▸ **Task data**:
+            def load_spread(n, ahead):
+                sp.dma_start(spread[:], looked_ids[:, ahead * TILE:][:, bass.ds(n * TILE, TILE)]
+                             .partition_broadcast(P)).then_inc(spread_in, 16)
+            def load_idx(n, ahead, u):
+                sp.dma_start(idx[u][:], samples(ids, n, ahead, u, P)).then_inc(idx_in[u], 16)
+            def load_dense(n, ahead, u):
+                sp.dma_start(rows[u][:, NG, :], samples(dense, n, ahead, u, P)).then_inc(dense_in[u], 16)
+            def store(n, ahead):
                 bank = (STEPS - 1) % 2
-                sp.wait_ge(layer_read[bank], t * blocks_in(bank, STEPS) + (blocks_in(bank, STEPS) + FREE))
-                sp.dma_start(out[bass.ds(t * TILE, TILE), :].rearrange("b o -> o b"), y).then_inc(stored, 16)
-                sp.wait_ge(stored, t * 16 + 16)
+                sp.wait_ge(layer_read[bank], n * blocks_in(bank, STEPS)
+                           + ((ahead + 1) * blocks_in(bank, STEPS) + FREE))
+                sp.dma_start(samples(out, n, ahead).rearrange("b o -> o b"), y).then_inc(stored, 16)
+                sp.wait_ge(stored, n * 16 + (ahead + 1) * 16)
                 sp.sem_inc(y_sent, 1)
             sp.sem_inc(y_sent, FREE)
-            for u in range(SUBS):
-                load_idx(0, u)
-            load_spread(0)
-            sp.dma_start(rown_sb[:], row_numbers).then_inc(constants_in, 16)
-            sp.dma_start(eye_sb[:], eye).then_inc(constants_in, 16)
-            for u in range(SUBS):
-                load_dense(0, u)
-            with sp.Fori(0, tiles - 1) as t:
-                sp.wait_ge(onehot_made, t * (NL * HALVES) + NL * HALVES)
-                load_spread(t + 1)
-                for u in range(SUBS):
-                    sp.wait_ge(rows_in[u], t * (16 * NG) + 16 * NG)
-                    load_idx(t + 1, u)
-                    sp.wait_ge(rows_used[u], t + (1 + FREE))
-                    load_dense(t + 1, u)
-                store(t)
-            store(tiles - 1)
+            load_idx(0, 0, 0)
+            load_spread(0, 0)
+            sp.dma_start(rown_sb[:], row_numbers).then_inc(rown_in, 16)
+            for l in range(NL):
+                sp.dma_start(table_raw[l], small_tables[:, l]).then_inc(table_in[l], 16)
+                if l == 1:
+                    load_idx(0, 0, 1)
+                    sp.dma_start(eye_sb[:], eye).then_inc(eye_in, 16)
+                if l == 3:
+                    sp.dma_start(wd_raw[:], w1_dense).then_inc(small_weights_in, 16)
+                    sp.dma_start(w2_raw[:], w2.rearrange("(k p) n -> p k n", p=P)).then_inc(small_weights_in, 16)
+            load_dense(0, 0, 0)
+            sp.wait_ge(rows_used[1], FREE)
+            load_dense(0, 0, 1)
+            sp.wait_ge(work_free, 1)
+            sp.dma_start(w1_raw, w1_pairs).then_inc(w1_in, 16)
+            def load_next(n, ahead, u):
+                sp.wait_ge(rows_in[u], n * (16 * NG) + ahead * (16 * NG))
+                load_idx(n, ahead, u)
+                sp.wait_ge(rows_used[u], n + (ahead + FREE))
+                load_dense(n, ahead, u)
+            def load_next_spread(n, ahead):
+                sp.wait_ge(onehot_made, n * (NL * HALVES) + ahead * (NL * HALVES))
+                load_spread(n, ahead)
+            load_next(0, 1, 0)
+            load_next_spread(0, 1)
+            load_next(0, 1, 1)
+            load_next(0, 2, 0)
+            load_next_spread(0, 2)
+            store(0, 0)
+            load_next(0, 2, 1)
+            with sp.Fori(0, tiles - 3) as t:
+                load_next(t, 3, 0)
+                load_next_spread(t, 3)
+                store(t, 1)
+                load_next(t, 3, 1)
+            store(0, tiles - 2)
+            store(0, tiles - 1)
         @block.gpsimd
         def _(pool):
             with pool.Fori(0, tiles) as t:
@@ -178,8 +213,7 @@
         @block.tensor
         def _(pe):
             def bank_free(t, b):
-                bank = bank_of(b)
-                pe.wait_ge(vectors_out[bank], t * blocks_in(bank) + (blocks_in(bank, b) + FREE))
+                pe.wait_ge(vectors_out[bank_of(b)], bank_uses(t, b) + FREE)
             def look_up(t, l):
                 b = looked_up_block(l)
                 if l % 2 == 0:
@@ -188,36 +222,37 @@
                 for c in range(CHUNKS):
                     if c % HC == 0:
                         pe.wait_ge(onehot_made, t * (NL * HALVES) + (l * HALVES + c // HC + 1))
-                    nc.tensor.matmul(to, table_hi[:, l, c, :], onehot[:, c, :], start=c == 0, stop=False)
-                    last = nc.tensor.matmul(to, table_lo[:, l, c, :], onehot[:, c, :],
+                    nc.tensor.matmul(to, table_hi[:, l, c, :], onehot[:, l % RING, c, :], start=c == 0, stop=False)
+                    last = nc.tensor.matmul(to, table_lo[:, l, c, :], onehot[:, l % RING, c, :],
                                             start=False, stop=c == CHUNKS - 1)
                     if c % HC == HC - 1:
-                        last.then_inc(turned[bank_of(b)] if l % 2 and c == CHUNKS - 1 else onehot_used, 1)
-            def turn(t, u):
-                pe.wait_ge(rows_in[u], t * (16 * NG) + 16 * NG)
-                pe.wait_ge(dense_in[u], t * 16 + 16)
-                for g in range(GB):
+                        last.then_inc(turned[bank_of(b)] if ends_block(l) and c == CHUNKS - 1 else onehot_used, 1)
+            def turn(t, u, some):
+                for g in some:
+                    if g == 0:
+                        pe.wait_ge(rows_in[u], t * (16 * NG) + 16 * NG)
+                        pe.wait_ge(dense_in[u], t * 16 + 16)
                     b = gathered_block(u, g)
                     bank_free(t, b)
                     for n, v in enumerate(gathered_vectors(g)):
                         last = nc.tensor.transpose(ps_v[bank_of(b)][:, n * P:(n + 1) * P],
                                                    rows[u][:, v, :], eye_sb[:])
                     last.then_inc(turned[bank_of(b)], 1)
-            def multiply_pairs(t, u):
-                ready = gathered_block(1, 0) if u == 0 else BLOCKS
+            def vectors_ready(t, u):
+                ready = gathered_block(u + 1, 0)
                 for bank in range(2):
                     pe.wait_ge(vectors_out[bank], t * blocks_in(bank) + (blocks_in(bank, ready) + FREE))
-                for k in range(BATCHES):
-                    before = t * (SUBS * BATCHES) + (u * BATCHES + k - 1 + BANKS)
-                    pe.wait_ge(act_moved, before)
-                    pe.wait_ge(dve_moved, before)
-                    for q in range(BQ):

▸ **Exercise goal**: An exact reproduction of all the records is required.

▸ **Solution for this exercise**:
+            def load_spread(n, ahead):
+                sp.dma_start(spread[:], looked_ids[:, ahead * TILE:][:, bass.ds(n * TILE, TILE)]
+                             .partition_broadcast(P)).then_inc(spread_in, 16)
+            def load_idx(n, ahead, u):
+                sp.dma_start(idx[u][:], samples(ids, n, ahead, u, P)).then_inc(idx_in[u], 16)
+            def load_dense(n, ahead, u):
+                sp.dma_start(rows[u][:, NG, :], samples(dense, n, ahead, u, P)).then_inc(dense_in[u], 16)
+            def store(n, ahead):
                 bank = (STEPS - 1) % 2
-                sp.wait_ge(layer_read[bank], t * blocks_in(bank, STEPS) + (blocks_in(bank, STEPS) + FREE))
-                sp.dma_start(out[bass.ds(t * TILE, TILE), :].rearrange("b o -> o b"), y).then_inc(stored, 16)
-                sp.wait_ge(stored, t * 16 + 16)
+                sp.wait_ge(layer_read[bank], n * blocks_in(bank, STEPS)
+                           + ((ahead + 1) * blocks_in(bank, STEPS) + FREE))
+                sp.dma_start(samples(out, n, ahead).rearrange("b o -> o b"), y).then_inc(stored, 16)
+                sp.wait_ge(stored, n * 16 + (ahead + 1) * 16)
                 sp.sem_inc(y_sent, 1)
             sp.sem_inc(y_sent, FREE)
-            for u in range(SUBS):
-                load_idx(0, u)
-            load_spread(0)
-            sp.dma_start(rown_sb[:], row_numbers).then_inc(constants_in, 16)
-            sp.dma_start(eye_sb[:], eye).then_inc(constants_in, 16)
-            for u in range(SUBS):
-                load_dense(0, u)
-            with sp.Fori(0, tiles - 1) as t:
-                sp.wait_ge(onehot_made, t * (NL * HALVES) + NL * HALVES)
-                load_spread(t + 1)
-                for u in range(SUBS):
-                    sp.wait_ge(rows_in[u], t * (16 * NG) + 16 * NG)
-                    load_idx(t + 1, u)
-                    sp.wait_ge(rows_used[u], t + (1 + FREE))
-                    load_dense(t + 1, u)
-                store(t)
-            store(tiles - 1)
+            load_idx(0, 0, 0)
+            load_spread(0, 0)
+            sp.dma_start(rown_sb[:], row_numbers).then_inc(rown_in, 16)
+            for l in range(NL):
+                sp.dma_start(table_raw[l], small_tables[:, l]).then_inc(table_in[l], 16)
+                if l == 1:
+                    load_idx(0, 0, 1)
+                    sp.dma_start(eye_sb[:], eye).then_inc(eye_in, 16)
+                if l == 3:
+                    sp.dma_start(wd_raw[:], w1_dense).then_inc(small_weights_in, 16)
+                    sp.dma_start(w2_raw[:], w2.rearrange("(k p) n -> p k n", p=P)).then_inc(small_weights_in, 16)
+            load_dense(0, 0, 0)
+            sp.wait_ge(rows_used[1], FREE)
+            load_dense(0, 0, 1)
+            sp.wait_ge(work_free, 1)
+            sp.dma_start(w1_raw, w1_pairs).then_inc(w1_in, 16)
+            def load_next(n, ahead, u):
+                sp.wait_ge(rows_in[u], n * (16 * NG) + ahead * (16 * NG))
+                load_idx(n, ahead, u)
+                sp.wait_ge(rows_used[u], n + (ahead + FREE))
+                load_dense(n, ahead, u)
+            def load_next_spread(n, ahead):
+                sp.wait_ge(onehot_made, n * (NL * HALVES) + ahead * (NL * HALVES))
+                load_spread(n, ahead)
+            load_next(0, 1, 0)
+            load_next_spread(0, 1)
+            load_next(0, 1, 1)
+            load_next(0, 2, 0)
+            load_next_spread(0, 2)
+            store(0, 0)
+            load_next(0, 2, 1)
+            with sp.Fori(0, tiles - 3) as t:
+                load_next(t, 3, 0)
+                load_next_spread(t, 3)
+                store(t, 1)
+                load_next(t, 3, 1)
+            store(0, tiles - 2)
+            store(0, tiles - 1)
         @block.gpsimd
         def _(pool):
             with pool.Fori(0, tiles) as t:
@@ -178,8 +213,7 @@
         @block.tensor
         def _(pe):
             def bank_free(t, b):
-                bank = bank_of(b)
-                pe.wait_ge(vectors_out[bank], t * blocks_in(bank) + (blocks_in(bank, b) + FREE))
+                pe.wait_ge(vectors_out[bank_of(b)], bank_uses(t, b) + FREE)
             def look_up(t, l):
                 b = looked_up_block(l)
                 if l % 2 == 0:
@@ -188,36 +222,37 @@
                 for c in range(CHUNKS):
                     if c % HC == 0:
                         pe.wait_ge(onehot_made, t * (NL * HALVES) + (l * HALVES + c // HC + 1))
-                    nc.tensor.matmul(to, table_hi[:, l, c, :], onehot[:, c, :], start=c == 0, stop=False)
-                    last = nc.tensor.matmul(to, table_lo[:, l, c, :], onehot[:, c, :],
+                    nc.tensor.matmul(to, table_hi[:, l, c, :], onehot[:, l % RING, c, :], start=c == 0, stop=False)
+                    last = nc.tensor.matmul(to, table_lo[:, l, c, :], onehot[:, l % RING, c, :],
                                             start=False, stop=c == CHUNKS - 1)
                     if c % HC == HC - 1:
-                        last.then_inc(turned[bank_of(b)] if l % 2 and c == CHUNKS - 1 else onehot_used, 1)
-            def turn(t, u):
-                pe.wait_ge(rows_in[u], t * (16 * NG) + 16 * NG)
-                pe.wait_ge(dense_in[u], t * 16 + 16)
-                for g in range(GB):
+                        last.then_inc(turned[bank_of(b)] if ends_block(l) and c == CHUNKS - 1 else onehot_used, 1)
+            def turn(t, u, some):
+                for g in some:
+                    if g == 0:
+                        pe.wait_ge(rows_in[u], t * (16 * NG) + 16 * NG)
+                        pe.wait_ge(dense_in[u], t * 16 + 16)
                     b = gathered_block(u, g)
                     bank_free(t, b)
                     for n, v in enumerate(gathered_vectors(g)):
                         last = nc.tensor.transpose(ps_v[bank_of(b)][:, n * P:(n + 1) * P],
                                                    rows[u][:, v, :], eye_sb[:])
                     last.then_inc(turned[bank_of(b)], 1)
-            def multiply_pairs(t, u):
-                ready = gathered_block(1, 0) if u == 0 else BLOCKS
+            def vectors_ready(t, u):
+                ready = gathered_block(u + 1, 0)
                 for bank in range(2):
                     pe.wait_ge(vectors_out[bank], t * blocks_in(bank) + (blocks_in(bank, ready) + FREE))
-                for k in range(BATCHES):
-                    before = t * (SUBS * BATCHES) + (u * BATCHES + k - 1 + BANKS)
-                    pe.wait_ge(act_moved, before)
-                    pe.wait_ge(dve_moved, before)
-                    for q in range(BQ):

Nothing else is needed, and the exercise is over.